§ **Your goal**
Below are some records; copy each line in them that contains "chunks".

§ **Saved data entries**
---+---

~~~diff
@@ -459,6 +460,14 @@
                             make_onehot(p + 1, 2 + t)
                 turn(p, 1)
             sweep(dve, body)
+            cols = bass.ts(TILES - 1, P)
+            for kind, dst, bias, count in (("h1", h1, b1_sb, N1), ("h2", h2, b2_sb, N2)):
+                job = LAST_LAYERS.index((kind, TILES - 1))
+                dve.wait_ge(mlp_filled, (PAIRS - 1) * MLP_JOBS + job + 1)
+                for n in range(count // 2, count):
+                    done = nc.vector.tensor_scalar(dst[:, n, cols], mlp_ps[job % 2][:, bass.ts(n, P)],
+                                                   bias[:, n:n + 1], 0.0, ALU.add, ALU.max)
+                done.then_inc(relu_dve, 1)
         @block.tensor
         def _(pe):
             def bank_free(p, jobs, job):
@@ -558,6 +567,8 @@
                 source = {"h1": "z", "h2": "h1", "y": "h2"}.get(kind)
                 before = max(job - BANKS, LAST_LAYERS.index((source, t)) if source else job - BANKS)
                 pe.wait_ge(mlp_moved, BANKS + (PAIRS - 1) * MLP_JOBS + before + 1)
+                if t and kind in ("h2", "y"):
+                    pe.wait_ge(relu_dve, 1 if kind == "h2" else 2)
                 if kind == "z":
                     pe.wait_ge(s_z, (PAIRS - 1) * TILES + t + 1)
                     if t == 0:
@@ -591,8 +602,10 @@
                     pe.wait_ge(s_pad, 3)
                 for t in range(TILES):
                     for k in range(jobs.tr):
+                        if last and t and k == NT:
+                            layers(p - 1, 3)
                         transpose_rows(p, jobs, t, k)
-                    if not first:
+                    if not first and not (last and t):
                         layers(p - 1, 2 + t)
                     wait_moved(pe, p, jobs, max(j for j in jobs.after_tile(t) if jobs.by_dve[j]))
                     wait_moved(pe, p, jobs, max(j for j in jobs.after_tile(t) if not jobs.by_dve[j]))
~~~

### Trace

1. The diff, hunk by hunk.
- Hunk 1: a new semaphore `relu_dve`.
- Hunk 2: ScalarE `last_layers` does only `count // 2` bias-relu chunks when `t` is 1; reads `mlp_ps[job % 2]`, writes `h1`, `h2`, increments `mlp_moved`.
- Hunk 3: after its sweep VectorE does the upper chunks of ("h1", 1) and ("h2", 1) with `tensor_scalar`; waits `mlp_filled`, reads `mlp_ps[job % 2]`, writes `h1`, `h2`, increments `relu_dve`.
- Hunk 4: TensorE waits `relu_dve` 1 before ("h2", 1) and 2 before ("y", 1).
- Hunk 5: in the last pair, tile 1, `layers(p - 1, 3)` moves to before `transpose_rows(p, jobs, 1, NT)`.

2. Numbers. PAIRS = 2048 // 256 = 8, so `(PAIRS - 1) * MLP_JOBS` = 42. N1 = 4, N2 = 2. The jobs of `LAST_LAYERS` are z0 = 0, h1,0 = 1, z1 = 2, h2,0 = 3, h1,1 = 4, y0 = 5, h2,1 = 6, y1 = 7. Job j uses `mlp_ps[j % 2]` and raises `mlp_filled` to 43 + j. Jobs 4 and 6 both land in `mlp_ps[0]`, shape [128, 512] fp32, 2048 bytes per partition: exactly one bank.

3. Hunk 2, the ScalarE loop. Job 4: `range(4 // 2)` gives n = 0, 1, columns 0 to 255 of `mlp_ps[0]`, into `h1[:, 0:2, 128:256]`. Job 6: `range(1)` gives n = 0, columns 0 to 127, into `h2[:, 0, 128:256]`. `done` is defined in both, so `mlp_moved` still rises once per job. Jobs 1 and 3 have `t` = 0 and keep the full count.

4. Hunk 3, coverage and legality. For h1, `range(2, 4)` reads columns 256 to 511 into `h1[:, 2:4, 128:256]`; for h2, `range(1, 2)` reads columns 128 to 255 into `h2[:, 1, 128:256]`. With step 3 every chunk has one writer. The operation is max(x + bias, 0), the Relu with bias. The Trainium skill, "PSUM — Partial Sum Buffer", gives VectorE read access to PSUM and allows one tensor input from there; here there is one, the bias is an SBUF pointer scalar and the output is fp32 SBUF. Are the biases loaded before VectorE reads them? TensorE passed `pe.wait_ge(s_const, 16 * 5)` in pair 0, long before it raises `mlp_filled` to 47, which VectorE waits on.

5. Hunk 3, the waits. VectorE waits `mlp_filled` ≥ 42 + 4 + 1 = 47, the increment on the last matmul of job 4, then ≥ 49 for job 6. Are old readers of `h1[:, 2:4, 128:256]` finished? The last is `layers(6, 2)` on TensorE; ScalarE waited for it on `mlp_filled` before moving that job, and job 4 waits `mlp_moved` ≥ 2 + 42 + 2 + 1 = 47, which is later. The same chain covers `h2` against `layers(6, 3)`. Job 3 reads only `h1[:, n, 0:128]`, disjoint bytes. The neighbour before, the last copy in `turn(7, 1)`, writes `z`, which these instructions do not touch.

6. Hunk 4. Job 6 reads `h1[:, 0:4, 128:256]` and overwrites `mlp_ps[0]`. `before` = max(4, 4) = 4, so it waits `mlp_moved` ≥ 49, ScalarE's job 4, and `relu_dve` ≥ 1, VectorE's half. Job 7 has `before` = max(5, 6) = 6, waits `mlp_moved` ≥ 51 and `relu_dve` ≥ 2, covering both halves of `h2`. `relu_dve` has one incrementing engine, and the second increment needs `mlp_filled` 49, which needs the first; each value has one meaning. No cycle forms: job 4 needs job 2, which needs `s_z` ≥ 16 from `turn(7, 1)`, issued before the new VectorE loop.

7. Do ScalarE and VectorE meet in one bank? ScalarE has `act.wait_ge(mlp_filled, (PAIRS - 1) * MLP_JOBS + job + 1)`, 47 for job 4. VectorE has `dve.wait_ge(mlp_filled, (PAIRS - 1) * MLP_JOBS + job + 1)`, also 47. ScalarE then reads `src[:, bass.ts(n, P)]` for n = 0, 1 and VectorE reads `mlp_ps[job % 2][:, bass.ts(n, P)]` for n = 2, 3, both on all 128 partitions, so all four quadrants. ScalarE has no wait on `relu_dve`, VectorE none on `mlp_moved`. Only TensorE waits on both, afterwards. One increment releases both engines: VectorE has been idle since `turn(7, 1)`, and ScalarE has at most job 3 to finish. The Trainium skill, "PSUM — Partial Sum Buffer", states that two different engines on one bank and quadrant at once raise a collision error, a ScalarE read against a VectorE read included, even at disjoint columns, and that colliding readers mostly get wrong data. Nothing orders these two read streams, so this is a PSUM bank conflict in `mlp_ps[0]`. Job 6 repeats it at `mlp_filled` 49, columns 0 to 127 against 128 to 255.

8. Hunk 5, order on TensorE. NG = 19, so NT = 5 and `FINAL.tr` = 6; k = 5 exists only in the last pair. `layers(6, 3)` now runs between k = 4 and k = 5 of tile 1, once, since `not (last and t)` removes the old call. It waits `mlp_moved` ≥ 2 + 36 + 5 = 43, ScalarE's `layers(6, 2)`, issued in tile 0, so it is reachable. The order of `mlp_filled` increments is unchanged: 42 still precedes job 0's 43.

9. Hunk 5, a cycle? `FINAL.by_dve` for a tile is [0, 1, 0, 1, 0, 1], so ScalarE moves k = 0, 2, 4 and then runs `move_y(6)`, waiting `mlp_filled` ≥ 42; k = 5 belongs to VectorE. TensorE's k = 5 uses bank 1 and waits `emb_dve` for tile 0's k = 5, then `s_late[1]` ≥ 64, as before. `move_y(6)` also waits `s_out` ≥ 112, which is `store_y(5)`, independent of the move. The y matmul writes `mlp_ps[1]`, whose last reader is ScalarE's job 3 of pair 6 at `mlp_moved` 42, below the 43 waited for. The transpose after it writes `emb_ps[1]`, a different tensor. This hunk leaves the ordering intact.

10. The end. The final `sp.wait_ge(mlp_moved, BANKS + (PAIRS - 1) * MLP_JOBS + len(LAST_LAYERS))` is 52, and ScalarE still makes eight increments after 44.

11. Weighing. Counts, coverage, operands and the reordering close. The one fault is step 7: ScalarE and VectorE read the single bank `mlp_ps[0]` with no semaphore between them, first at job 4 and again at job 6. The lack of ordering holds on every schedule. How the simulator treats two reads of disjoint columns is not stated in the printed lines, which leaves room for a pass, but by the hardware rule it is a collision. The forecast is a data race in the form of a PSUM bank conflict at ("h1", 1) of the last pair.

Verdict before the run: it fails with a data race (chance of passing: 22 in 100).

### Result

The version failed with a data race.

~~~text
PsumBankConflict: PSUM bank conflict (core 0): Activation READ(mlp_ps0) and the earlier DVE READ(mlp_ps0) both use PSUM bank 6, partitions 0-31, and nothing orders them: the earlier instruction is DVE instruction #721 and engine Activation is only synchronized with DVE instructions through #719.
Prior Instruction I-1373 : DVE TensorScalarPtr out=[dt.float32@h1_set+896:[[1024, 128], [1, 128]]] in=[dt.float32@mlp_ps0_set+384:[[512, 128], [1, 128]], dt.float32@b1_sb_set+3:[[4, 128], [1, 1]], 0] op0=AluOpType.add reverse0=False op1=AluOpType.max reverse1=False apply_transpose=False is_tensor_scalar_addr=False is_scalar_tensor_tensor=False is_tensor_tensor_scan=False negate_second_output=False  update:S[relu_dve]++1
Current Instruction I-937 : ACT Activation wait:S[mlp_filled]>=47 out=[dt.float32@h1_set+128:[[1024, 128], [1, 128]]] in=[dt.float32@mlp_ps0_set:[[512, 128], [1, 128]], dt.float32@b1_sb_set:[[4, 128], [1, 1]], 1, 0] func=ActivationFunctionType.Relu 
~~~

---+---

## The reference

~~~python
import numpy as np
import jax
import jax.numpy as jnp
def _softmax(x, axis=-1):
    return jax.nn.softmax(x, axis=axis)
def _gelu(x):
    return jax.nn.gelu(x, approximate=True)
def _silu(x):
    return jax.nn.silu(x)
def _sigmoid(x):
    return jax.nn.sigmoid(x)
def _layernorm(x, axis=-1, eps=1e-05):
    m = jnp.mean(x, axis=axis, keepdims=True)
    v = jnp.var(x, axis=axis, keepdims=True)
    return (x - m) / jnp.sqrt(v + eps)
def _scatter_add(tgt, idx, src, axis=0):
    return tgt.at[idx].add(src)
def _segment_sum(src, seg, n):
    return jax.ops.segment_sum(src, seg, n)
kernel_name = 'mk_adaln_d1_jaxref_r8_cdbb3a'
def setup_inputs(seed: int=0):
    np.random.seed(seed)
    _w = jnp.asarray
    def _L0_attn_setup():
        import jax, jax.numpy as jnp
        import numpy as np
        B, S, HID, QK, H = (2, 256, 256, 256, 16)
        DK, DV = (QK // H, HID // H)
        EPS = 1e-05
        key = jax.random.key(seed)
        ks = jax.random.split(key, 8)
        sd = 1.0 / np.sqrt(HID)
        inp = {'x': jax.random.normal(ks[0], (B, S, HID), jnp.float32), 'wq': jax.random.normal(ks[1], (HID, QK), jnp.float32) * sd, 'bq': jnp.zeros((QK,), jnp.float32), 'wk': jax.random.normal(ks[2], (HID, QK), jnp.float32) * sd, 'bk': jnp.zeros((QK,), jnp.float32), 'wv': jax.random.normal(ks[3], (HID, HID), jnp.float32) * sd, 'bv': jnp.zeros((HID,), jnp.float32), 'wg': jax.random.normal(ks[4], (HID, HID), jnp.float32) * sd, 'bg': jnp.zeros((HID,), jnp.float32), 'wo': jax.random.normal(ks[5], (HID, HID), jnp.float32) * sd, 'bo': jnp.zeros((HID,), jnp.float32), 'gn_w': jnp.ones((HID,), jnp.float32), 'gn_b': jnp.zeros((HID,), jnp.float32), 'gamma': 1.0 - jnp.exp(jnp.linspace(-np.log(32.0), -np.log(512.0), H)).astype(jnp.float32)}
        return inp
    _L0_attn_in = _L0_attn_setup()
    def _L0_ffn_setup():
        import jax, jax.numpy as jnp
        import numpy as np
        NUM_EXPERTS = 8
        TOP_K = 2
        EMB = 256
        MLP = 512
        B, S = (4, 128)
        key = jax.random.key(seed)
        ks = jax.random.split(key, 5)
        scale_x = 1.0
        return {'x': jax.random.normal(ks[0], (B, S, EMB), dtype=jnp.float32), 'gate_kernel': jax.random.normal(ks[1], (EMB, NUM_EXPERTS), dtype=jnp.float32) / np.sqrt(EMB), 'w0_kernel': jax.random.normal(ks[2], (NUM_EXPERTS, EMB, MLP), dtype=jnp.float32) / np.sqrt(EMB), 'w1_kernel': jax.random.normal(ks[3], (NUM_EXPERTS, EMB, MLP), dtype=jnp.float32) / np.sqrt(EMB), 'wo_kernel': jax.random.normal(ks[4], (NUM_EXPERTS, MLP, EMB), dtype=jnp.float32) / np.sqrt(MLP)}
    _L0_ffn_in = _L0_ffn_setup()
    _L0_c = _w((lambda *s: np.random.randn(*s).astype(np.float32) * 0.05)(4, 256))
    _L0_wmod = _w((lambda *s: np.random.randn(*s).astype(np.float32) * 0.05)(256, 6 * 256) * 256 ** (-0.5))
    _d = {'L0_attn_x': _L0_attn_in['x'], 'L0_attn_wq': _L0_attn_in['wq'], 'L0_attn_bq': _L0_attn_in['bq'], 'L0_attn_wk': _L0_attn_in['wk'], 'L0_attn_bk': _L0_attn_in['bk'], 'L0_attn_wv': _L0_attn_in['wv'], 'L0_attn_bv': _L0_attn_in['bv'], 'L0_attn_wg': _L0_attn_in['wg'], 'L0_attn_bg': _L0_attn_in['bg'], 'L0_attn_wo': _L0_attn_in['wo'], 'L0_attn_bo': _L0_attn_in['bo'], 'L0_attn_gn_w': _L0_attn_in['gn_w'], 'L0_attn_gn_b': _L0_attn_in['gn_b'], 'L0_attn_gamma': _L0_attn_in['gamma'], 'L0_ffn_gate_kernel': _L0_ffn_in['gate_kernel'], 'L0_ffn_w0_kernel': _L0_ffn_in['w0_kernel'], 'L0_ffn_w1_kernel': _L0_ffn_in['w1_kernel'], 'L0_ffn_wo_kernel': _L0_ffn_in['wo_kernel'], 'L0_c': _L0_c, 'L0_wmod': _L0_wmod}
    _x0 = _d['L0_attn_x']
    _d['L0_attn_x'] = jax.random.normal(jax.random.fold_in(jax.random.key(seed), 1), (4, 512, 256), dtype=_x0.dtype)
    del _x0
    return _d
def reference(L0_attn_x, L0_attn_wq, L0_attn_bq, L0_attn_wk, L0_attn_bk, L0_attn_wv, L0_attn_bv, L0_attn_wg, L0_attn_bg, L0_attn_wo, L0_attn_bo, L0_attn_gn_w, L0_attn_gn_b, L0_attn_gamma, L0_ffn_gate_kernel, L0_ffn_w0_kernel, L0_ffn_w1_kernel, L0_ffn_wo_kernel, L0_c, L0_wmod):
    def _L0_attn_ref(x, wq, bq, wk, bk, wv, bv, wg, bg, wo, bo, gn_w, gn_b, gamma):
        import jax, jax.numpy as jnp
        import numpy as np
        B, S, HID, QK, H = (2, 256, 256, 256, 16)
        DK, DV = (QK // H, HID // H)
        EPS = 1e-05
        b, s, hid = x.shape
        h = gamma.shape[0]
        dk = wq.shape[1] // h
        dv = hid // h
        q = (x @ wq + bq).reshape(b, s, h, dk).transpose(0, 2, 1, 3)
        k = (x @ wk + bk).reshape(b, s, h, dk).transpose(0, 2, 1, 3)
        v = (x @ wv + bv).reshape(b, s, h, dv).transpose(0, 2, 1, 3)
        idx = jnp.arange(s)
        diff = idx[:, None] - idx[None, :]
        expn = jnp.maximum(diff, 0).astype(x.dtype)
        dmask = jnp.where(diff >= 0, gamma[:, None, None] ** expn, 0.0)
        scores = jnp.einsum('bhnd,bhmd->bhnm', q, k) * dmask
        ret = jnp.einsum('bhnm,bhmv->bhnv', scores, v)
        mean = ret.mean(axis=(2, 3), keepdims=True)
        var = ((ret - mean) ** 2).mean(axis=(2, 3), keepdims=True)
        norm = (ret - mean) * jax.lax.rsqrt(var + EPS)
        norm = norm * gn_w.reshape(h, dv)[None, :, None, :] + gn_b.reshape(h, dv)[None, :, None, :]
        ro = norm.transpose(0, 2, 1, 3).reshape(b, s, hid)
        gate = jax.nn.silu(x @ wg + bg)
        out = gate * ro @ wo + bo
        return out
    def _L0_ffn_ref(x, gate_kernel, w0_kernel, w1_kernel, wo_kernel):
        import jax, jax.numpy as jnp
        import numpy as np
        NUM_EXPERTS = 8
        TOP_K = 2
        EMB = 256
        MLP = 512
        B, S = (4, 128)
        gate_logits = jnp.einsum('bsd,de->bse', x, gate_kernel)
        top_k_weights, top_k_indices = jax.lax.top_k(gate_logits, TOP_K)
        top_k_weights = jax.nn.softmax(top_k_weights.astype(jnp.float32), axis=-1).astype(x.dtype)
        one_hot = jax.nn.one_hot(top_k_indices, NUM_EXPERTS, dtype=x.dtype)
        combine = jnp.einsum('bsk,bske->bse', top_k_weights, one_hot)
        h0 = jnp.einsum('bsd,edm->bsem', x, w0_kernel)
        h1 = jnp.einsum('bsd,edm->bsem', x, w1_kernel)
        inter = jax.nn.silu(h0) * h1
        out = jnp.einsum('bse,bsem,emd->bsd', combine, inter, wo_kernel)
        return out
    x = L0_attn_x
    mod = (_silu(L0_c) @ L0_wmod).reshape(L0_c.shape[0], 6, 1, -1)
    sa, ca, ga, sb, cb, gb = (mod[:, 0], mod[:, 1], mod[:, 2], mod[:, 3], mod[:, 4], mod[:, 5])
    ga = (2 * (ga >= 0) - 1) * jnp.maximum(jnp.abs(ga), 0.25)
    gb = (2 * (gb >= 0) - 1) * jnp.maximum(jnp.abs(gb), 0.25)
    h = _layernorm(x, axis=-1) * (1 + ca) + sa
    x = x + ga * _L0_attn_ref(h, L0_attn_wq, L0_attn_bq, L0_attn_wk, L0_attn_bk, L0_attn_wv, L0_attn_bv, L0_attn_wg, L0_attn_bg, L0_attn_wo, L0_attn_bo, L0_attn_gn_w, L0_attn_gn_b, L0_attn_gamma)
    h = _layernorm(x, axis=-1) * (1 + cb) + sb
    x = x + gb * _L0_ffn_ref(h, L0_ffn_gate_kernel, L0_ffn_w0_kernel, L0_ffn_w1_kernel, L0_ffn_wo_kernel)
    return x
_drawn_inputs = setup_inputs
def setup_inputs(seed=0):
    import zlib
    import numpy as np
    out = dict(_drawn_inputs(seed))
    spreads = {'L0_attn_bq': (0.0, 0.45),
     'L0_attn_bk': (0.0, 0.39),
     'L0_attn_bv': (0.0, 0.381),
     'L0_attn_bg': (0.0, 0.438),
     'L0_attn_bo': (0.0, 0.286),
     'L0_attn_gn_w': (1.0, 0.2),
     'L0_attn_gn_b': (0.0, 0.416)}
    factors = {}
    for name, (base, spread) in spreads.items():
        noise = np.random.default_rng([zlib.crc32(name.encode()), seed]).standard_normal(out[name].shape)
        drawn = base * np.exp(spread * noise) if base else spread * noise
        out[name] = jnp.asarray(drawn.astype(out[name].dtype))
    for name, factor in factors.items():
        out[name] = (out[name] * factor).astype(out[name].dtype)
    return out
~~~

---+---

§ **The completed task**
- Hunk 2: ScalarE `last_layers` does only `count // 2` bias-relu chunks when `t` is 1; reads `mlp_ps[job % 2]`, writes `h1`, `h2`, increments `mlp_moved`.
- Hunk 3: after its sweep VectorE does the upper chunks of ("h1", 1) and ("h2", 1) with `tensor_scalar`; waits `mlp_filled`, reads `mlp_ps[job % 2]`, writes `h1`, `h2`, increments `relu_dve`.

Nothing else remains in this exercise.